Oil prices fall as global stockpiles remain persistently high

Oil prices climb on stronger demand

Oil prices climb on stronger demand

In a bid to reduce the glut of oil and shore up prices, OPEC countries agreed to cut production from the start of the year, with non-cartel producers led by Russian Federation partially matching the cuts.

"Dramatic improvement" in output from Libya and Nigeria diluted OPEC's actual supply cut of 920,000 barrels a day in June, nearly halving it to 470,000, the IEA said in a report.

The Organization of the Petroleum Exporting Countries and several non-OPEC producers including Russian Federation have agreed to cut production by around 1.8 million barrels per day until March 2018 to ease a global crude glut spurred by booming USA output.

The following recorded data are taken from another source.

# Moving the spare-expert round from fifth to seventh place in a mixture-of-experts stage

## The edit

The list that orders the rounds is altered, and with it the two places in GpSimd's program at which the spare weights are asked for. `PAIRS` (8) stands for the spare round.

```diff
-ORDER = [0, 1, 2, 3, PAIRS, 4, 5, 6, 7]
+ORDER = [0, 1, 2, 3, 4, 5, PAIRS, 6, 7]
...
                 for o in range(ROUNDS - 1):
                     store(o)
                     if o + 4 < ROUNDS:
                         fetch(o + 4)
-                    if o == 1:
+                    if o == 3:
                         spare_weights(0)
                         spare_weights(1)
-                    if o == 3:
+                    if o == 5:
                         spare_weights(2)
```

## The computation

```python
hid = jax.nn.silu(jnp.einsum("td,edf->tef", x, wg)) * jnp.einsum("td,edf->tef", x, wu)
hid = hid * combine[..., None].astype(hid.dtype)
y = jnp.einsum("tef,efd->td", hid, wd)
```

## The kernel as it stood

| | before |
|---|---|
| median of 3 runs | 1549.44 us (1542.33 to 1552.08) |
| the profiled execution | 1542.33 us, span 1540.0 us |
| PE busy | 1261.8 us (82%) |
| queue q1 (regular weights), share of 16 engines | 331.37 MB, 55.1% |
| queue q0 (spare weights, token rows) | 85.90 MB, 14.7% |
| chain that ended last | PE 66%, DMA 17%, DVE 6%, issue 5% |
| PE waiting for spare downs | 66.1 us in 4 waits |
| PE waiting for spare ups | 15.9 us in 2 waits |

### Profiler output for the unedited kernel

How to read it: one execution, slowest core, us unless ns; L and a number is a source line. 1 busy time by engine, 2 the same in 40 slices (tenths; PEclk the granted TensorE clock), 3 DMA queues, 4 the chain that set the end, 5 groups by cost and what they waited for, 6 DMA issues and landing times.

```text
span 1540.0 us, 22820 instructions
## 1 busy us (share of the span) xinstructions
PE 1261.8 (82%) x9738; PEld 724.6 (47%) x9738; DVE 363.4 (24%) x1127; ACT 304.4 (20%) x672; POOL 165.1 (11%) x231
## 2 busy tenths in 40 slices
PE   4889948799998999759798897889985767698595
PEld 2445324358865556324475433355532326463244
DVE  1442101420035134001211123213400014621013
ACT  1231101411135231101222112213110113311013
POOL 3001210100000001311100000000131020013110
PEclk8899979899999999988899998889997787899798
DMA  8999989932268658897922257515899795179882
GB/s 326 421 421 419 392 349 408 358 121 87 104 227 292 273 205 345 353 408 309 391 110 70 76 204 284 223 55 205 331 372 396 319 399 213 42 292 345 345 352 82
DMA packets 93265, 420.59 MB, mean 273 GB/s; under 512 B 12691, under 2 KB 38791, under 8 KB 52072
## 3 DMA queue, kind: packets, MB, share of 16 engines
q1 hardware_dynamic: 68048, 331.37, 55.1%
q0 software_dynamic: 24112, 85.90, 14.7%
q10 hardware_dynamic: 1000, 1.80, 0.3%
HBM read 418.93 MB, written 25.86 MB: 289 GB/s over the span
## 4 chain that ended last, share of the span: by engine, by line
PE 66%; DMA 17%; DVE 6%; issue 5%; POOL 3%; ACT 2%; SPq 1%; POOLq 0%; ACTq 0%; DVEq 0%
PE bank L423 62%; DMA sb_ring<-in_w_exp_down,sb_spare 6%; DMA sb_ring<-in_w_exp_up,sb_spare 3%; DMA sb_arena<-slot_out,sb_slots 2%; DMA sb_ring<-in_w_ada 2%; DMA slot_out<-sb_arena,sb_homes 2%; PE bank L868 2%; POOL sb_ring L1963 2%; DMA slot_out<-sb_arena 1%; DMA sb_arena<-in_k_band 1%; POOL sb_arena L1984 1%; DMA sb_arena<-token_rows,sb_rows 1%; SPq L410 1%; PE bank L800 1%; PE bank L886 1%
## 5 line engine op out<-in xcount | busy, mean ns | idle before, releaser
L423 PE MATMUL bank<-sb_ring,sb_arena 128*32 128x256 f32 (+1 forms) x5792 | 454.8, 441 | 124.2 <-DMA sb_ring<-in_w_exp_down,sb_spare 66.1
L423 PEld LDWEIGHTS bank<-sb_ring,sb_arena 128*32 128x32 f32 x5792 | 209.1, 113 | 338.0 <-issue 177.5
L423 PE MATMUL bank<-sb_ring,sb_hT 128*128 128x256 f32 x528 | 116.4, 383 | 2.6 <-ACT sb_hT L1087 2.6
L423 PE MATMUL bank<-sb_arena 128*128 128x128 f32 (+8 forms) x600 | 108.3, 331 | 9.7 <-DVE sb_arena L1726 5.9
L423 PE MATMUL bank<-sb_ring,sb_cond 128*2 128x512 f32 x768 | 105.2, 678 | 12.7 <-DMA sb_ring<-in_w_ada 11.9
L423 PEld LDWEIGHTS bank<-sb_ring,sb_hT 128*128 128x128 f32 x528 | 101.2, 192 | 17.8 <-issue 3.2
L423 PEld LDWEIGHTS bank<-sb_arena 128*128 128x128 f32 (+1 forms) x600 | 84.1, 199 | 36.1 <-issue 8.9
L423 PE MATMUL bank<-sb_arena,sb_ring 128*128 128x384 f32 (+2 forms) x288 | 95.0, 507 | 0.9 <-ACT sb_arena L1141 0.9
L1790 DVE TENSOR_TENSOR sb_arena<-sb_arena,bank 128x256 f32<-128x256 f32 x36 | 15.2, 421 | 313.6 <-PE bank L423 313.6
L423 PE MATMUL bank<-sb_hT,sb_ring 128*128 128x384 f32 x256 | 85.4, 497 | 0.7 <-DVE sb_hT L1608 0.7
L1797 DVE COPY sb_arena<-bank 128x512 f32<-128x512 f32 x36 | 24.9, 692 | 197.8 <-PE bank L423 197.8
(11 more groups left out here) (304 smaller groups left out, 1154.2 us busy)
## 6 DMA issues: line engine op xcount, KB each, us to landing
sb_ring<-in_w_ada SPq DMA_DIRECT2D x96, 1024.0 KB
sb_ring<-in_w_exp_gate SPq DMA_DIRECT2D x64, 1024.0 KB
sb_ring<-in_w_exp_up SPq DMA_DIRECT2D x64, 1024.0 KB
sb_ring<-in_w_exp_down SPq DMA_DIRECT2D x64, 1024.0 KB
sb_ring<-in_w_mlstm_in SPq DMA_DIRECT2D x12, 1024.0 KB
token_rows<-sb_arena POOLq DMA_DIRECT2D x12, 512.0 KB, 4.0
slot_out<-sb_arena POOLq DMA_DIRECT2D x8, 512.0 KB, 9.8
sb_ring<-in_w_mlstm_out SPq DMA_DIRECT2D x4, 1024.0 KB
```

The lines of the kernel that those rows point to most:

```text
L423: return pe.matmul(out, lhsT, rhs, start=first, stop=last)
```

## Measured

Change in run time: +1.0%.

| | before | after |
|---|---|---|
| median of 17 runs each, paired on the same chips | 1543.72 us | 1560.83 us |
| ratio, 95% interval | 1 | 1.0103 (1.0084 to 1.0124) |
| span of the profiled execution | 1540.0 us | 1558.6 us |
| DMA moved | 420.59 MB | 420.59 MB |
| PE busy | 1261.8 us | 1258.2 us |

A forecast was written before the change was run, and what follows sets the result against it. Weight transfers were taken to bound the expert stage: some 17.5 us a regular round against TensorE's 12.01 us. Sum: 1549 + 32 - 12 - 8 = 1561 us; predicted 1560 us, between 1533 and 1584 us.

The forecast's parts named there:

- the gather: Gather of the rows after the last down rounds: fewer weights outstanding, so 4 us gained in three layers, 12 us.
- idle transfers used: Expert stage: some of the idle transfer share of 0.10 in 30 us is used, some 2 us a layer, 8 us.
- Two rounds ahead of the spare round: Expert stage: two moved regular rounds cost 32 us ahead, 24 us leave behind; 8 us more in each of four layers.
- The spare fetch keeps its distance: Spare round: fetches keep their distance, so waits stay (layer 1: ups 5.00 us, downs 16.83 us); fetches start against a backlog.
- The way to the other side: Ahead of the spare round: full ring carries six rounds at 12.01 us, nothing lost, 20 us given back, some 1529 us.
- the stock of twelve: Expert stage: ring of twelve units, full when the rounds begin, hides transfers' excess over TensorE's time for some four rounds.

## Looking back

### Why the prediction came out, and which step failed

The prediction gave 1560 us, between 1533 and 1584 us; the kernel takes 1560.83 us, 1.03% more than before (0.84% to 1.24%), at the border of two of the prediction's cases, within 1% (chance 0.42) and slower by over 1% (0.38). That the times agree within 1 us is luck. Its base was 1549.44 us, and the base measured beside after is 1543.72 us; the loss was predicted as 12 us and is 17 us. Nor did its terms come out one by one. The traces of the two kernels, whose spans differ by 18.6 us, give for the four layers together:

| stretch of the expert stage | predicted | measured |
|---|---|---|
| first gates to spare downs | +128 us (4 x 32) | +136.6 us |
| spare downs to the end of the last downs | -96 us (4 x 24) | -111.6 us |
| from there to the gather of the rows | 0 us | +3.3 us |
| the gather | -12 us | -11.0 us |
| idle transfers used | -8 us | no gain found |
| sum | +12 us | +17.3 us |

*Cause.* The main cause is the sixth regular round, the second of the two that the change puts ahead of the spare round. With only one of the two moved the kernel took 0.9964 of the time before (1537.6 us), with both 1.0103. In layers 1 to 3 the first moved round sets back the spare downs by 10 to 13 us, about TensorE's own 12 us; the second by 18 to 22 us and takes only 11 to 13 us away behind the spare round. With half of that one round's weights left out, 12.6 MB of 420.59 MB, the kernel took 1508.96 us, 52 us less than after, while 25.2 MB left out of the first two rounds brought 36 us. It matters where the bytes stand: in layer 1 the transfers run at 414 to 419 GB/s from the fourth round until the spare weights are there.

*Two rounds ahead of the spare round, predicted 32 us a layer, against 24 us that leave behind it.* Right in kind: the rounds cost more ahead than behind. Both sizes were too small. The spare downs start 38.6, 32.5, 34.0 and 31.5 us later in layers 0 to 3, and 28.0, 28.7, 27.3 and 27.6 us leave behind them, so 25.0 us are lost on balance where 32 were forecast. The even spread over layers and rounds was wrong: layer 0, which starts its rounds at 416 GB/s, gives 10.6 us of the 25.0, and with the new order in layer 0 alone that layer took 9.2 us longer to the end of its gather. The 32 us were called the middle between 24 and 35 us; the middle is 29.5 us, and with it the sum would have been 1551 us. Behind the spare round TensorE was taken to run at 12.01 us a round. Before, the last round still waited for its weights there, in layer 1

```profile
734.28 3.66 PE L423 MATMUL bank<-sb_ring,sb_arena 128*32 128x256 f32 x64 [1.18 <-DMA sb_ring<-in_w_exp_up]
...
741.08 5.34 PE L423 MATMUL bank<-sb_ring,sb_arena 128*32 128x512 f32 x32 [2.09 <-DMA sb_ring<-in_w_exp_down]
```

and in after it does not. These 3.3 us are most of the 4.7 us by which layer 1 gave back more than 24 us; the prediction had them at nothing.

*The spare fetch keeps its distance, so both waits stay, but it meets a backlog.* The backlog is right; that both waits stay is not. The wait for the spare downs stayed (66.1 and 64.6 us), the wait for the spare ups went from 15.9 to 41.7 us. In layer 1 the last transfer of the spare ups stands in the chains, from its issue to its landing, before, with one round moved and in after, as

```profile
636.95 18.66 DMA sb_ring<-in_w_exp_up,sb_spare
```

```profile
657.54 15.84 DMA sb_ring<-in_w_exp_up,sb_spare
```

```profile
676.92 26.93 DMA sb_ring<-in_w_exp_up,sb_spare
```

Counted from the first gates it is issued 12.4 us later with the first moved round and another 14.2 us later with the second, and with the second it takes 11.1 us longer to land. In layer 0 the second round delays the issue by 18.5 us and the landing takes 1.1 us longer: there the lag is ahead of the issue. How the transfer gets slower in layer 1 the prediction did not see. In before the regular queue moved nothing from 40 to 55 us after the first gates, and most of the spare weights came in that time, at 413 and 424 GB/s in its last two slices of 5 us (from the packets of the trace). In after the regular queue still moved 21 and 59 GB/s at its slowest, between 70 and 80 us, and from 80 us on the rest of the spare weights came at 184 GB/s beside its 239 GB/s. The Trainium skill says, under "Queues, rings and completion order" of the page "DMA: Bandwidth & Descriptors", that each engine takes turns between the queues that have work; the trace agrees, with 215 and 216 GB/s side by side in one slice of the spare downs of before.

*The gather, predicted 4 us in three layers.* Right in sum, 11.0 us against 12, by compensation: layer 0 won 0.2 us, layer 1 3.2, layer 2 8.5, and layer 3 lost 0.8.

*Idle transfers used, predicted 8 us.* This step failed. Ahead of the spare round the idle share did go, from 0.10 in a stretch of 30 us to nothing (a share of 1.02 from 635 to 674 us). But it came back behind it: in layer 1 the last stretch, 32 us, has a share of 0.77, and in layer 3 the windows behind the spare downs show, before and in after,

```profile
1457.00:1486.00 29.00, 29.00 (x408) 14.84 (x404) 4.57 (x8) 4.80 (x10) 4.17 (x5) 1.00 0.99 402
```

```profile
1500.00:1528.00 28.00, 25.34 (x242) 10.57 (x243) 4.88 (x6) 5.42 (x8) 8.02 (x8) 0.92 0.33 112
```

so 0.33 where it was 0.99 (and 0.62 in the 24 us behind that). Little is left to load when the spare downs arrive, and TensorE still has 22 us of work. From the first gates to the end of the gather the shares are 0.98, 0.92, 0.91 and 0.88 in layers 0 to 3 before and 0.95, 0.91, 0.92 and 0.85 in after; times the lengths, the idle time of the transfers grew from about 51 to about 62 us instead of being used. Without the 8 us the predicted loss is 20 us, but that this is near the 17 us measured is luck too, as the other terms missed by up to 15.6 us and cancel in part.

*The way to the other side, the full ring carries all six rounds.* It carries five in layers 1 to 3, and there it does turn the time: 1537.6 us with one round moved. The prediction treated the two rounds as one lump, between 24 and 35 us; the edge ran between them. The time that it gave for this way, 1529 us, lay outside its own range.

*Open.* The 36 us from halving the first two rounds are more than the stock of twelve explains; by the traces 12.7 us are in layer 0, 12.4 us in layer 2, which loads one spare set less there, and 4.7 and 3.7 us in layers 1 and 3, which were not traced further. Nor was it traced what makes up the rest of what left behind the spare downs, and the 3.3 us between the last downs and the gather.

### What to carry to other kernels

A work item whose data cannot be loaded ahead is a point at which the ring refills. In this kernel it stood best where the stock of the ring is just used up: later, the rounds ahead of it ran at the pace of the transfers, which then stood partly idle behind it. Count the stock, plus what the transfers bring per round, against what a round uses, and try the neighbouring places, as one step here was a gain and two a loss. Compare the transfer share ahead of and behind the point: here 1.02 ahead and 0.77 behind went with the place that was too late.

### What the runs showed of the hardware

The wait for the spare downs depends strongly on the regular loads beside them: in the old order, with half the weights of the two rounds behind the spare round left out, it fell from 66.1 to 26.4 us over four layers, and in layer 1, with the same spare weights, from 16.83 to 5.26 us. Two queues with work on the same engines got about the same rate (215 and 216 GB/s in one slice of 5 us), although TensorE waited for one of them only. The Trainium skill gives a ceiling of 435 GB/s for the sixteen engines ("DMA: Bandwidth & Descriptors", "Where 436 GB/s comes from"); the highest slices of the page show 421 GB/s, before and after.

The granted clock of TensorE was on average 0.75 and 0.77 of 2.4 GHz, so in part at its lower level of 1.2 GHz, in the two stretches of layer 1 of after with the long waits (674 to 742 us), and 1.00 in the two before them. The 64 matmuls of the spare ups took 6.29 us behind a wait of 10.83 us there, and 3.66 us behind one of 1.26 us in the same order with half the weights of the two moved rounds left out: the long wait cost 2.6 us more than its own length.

While the oil production benchmark in the budget was 2.2 million barrels per day (mbpd), Nigeria is now producing about 1.7mbpd of oil without condensate, and was still within the price band of $42.50 per barrel which the budget has.

Benchmark Brent crude was fetching $47.87 per barrel, up 35 cents, in late afternoon trading on Wednesday.

Oil rose on again on Wednesday after the US Energy Information Administration (EIA) reported a drop in crude supplies of 7.6 million barrels for the week to July 7.

"Each month something seems to come along to raise doubts about the pace of the rebalancing process".

OPEC has promised to curb production by about 1.2 million bpd between January this year and March 2018, while Russian Federation and other non-OPEC producers say they will hold back half as much.

The agency forecast non-OPEC supply would grow by a combined 2.1 million b/d over 2017 and 2018, led by the US.

He added that a discount of at least $2 a barrel on American oil to Dubai crude is "ideal" to cover freight costs now.

Goldman Sachs warned on Tuesday that crude oil could plunge below $40 a barrel "soon" if OPEC fails to take further action.

The analysts poured cold water on any hopes of significantly higher oil prices in the longer term.

Similarly, the US EIA has also cut its WTI forecast for 2017 from $50.78 per barrel to $48.95 per barrel and for 2018 from $53.61 per barrel to $49.58 per barrel. They now see Brent around $US55 a barrel in 2020, down from their previous forecast of $US82, as the market fully comes to terms with the new era of shale oil. The IEA said inventories in developed countries have fallen - down to 266 million barrels above the five year average from 300 million barrels in April. However, lasting price movements could be limited over the next year because some USA tight oil producers have used financial instruments to guarantee a price above $50/b for their expected production.